::: Exercise materials :::

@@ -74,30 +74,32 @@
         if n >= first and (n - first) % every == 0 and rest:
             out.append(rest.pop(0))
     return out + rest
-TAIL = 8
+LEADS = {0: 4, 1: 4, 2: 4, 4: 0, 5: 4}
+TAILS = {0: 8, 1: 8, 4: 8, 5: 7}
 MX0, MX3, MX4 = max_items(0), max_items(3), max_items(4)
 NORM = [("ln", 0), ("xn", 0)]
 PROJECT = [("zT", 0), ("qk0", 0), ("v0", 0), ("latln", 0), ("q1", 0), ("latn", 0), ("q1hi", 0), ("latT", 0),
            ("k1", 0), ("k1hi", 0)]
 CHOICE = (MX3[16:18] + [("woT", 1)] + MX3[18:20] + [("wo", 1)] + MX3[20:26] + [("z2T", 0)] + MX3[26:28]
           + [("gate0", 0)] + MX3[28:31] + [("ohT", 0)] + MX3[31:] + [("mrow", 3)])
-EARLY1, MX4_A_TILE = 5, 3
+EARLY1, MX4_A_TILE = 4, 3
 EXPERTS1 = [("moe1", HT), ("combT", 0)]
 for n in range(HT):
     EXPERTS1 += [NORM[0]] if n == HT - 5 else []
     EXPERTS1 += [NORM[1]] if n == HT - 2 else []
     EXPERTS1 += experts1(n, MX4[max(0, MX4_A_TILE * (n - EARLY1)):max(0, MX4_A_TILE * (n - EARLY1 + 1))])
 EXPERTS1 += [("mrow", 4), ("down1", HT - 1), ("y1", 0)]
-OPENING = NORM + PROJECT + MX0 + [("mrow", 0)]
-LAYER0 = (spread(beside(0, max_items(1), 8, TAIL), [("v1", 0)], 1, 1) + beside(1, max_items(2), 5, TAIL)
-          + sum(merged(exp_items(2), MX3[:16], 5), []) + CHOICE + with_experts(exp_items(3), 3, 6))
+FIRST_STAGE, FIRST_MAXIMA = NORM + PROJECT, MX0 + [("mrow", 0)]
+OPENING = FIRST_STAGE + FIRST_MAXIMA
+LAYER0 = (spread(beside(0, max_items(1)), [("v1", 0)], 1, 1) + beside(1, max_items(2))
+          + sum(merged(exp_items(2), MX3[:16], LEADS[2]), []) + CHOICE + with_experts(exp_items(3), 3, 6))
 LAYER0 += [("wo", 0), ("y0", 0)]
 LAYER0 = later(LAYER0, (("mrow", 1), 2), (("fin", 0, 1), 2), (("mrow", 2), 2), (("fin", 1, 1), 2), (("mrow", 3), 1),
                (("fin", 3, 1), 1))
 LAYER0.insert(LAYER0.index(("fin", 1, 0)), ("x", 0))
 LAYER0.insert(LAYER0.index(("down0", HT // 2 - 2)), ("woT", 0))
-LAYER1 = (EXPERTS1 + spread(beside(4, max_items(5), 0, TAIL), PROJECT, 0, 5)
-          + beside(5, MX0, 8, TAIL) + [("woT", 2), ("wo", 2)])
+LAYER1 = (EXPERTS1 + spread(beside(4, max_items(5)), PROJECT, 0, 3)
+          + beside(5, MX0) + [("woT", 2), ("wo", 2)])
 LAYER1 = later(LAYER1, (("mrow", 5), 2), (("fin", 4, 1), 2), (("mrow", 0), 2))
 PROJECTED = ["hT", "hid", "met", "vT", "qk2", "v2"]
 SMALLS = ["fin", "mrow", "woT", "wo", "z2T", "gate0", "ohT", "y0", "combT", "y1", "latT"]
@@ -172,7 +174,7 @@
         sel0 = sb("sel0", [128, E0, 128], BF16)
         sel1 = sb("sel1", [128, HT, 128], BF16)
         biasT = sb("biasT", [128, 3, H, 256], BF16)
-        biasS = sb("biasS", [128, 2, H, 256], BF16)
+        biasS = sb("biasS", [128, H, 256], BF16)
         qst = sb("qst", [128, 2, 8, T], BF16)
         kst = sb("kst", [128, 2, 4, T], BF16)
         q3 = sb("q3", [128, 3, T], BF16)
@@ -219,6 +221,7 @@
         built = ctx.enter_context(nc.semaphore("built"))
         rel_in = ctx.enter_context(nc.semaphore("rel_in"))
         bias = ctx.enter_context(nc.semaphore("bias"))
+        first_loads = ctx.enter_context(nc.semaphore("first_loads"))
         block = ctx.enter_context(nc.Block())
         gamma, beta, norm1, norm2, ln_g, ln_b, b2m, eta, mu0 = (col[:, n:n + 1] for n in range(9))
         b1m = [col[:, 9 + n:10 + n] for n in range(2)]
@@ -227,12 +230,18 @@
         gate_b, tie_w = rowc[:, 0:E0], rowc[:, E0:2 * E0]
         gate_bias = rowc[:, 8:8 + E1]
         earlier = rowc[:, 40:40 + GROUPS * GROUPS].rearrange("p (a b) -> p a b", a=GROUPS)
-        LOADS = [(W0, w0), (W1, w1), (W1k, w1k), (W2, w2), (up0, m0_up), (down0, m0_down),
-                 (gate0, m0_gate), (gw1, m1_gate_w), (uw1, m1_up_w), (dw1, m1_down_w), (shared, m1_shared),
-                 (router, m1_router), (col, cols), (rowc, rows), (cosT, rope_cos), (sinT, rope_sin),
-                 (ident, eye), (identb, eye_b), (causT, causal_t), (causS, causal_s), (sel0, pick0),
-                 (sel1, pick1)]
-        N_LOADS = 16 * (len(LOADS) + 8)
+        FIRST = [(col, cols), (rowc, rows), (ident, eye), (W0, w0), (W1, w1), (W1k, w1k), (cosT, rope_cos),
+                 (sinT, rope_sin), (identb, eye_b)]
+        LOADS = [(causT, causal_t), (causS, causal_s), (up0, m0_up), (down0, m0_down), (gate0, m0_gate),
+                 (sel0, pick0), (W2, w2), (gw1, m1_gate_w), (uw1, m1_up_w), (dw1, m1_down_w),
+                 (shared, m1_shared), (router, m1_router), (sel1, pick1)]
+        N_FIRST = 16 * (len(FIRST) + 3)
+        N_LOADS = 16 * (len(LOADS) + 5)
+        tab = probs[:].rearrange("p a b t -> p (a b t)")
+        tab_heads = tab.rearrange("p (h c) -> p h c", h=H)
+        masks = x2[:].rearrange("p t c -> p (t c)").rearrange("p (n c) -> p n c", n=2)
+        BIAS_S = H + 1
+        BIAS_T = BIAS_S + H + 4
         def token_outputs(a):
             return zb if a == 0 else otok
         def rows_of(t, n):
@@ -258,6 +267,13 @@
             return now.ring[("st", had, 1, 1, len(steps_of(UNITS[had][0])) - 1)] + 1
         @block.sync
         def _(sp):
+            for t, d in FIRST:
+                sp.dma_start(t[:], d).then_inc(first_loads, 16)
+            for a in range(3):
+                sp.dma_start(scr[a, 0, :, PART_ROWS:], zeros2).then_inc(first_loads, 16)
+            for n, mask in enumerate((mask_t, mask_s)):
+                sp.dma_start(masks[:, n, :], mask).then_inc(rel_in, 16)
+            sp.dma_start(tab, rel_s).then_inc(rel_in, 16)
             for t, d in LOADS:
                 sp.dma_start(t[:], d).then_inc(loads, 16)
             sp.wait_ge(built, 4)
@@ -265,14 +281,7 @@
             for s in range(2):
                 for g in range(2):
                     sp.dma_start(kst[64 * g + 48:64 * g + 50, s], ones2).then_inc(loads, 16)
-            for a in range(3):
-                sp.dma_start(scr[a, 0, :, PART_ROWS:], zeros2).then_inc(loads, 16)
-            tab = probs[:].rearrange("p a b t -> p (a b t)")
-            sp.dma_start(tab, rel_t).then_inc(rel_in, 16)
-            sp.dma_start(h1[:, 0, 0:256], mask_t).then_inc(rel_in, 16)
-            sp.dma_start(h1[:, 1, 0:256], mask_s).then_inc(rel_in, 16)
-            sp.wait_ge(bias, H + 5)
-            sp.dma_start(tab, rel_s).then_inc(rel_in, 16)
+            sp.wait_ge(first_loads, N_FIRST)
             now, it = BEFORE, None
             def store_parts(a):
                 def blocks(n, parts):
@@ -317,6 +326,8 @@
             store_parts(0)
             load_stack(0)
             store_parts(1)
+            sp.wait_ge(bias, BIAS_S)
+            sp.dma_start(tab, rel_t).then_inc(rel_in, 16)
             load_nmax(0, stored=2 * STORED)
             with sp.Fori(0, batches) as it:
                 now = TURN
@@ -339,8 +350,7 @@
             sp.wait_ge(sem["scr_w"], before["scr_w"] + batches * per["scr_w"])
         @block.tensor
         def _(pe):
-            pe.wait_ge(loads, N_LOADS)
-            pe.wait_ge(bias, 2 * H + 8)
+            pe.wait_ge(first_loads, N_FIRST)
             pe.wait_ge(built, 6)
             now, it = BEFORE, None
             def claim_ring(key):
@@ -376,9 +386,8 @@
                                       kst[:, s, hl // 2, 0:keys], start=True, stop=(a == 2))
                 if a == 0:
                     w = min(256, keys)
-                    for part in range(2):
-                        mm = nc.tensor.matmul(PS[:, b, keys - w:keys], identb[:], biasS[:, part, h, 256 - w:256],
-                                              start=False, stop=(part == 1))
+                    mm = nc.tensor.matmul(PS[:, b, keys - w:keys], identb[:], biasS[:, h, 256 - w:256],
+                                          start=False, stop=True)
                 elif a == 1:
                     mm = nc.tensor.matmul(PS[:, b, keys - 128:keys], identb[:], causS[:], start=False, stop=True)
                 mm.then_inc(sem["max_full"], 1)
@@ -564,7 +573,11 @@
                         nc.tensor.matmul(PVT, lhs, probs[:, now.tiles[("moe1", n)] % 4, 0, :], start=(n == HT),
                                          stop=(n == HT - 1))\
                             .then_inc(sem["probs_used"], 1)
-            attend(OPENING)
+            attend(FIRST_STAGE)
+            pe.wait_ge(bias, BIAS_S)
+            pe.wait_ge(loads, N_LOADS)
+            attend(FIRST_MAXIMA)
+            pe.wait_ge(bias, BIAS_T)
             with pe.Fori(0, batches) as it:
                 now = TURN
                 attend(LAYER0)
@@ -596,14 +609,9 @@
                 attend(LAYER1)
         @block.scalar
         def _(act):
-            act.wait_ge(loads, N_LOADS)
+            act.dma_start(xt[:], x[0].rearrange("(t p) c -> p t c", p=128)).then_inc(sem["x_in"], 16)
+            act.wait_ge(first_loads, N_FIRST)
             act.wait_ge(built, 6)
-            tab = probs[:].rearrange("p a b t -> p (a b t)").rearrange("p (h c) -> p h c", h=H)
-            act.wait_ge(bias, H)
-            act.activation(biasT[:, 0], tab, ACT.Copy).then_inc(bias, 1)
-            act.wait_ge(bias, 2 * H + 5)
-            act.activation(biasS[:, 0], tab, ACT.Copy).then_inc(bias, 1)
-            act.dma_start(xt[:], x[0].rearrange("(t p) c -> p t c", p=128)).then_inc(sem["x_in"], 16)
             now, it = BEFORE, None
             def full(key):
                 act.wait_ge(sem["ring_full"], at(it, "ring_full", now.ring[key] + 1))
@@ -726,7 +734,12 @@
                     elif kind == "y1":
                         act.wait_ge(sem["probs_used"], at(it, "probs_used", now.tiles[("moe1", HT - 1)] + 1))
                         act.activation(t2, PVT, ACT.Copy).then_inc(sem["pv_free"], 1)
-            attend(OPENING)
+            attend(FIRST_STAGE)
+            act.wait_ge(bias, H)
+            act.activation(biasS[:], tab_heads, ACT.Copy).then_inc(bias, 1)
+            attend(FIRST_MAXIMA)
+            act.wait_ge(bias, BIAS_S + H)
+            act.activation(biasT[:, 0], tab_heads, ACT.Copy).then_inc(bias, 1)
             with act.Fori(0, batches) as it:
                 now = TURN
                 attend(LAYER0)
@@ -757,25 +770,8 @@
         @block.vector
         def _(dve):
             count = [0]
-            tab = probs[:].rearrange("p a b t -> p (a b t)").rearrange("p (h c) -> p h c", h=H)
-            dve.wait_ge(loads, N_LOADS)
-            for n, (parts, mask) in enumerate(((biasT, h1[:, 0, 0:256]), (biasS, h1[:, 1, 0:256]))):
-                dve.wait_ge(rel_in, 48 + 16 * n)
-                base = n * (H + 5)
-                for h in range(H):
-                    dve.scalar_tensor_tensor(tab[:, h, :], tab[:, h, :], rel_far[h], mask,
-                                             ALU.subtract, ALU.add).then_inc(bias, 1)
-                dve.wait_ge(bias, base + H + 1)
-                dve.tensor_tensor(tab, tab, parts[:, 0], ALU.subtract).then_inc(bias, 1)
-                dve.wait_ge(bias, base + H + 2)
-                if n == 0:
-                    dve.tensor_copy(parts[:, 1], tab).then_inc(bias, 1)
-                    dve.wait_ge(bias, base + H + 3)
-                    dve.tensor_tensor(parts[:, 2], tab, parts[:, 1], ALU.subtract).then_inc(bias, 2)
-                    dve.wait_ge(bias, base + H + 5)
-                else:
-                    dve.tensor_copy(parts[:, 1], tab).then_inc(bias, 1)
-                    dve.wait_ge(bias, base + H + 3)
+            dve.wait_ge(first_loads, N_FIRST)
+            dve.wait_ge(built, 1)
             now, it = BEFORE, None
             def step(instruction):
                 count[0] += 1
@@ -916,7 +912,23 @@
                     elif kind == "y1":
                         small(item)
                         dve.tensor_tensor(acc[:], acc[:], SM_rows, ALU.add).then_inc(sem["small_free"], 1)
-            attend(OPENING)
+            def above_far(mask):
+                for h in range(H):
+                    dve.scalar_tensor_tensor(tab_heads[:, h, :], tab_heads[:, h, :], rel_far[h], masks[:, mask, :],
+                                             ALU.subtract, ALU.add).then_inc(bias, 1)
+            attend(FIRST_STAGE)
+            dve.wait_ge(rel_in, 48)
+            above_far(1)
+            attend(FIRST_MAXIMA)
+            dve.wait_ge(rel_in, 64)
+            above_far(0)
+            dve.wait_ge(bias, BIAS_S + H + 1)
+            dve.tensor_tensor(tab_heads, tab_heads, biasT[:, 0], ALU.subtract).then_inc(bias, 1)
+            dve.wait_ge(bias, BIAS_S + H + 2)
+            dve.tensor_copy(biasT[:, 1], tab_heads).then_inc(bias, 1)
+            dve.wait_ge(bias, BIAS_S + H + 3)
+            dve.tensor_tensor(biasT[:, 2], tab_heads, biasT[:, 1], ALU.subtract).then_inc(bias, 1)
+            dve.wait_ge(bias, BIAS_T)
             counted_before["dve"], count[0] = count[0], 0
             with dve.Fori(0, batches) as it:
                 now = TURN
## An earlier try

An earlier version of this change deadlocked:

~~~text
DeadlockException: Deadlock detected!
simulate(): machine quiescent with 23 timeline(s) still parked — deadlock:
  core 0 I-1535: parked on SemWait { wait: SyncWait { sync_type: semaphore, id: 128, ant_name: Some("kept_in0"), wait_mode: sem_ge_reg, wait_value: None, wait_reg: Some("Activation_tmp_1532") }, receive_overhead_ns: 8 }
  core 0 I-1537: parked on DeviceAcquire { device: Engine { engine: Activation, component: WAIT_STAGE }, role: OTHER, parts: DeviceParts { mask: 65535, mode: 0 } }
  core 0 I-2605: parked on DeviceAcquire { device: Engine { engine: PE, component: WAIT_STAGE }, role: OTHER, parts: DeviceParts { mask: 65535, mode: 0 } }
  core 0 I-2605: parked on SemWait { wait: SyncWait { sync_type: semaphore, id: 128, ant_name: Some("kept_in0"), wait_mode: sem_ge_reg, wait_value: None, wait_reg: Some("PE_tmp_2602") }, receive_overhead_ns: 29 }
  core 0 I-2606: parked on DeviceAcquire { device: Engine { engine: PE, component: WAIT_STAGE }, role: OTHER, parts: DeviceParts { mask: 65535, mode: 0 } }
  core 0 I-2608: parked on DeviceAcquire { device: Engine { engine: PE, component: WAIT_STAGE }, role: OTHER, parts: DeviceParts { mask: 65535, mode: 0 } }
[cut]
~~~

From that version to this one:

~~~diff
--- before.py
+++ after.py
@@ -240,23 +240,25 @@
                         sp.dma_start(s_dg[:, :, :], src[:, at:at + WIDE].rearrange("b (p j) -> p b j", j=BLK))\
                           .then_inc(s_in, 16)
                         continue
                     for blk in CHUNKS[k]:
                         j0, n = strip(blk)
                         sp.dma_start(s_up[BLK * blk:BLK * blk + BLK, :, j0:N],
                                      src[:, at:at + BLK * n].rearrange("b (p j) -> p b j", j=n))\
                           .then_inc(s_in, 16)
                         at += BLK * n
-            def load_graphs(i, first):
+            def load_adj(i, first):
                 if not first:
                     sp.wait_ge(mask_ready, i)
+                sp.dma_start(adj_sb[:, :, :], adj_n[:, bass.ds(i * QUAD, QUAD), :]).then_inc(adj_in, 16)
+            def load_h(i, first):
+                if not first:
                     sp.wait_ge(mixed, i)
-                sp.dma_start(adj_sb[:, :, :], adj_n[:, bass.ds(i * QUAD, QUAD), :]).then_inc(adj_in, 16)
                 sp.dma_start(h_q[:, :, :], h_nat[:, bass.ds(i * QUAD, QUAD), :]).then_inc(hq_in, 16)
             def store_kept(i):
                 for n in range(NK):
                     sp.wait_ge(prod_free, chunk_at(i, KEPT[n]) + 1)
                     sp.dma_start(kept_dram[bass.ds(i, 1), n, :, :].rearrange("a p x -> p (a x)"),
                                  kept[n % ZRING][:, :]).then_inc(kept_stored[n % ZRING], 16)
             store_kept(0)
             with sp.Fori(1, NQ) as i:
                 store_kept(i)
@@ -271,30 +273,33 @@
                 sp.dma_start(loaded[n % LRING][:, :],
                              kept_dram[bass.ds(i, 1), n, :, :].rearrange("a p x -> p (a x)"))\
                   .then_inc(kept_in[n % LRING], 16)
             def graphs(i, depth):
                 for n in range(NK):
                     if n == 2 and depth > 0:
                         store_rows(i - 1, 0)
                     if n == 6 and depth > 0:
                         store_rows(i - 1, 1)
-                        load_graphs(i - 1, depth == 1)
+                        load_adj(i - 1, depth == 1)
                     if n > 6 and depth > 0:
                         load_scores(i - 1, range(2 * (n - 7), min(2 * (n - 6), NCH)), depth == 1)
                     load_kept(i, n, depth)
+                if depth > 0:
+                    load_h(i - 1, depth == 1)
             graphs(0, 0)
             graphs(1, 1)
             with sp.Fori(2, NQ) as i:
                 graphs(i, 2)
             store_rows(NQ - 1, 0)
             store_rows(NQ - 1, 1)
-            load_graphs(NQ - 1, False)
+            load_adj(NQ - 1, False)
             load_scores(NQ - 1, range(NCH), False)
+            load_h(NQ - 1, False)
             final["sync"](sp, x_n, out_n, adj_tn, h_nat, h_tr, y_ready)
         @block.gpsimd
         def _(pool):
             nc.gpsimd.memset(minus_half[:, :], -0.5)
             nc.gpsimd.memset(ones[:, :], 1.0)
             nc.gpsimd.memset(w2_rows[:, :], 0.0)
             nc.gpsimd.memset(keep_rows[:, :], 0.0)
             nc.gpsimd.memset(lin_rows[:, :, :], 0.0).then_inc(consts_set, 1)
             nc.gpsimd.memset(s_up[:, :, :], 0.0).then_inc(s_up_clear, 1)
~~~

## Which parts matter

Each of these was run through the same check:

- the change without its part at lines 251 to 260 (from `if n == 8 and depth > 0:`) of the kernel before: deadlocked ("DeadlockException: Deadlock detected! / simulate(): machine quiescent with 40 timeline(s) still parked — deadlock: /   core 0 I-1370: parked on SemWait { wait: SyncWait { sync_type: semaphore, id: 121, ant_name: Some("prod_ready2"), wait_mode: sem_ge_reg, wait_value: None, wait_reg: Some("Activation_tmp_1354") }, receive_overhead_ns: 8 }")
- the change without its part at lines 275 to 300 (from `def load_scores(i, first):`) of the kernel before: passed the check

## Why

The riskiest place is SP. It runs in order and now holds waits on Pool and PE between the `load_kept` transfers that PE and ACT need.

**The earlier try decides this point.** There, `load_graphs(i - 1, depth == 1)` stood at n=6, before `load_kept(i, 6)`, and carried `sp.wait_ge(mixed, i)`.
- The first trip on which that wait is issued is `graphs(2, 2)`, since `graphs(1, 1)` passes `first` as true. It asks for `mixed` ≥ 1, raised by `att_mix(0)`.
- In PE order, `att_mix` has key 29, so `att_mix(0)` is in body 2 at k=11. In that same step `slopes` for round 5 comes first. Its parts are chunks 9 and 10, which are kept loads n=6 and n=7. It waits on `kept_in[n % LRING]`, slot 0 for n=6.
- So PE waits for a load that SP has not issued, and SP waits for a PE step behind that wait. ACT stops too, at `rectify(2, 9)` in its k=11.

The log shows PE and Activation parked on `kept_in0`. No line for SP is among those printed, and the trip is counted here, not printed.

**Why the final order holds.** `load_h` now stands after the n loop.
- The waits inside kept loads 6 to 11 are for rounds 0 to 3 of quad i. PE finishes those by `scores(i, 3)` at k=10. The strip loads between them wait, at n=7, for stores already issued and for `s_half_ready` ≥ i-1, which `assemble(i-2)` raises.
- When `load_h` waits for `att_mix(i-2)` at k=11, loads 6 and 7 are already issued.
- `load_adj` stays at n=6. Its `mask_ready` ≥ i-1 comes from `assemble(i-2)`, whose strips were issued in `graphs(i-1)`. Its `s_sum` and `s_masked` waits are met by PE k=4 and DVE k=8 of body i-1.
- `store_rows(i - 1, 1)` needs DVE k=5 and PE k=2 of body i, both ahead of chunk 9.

:::

In your answer, include only the lines above starting at the line that holds "E0, 128], BF16)" and ending at the line that holds "[128, H, 256], BF16)", copied exactly.

Written response:
         sel0 = sb("sel0", [128, E0, 128], BF16)
         sel1 = sb("sel1", [128, HT, 128], BF16)
         biasT = sb("biasT", [128, 3, H, 256], BF16)
-        biasS = sb("biasS", [128, 2, H, 256], BF16)
+        biasS = sb("biasS", [128, H, 256], BF16)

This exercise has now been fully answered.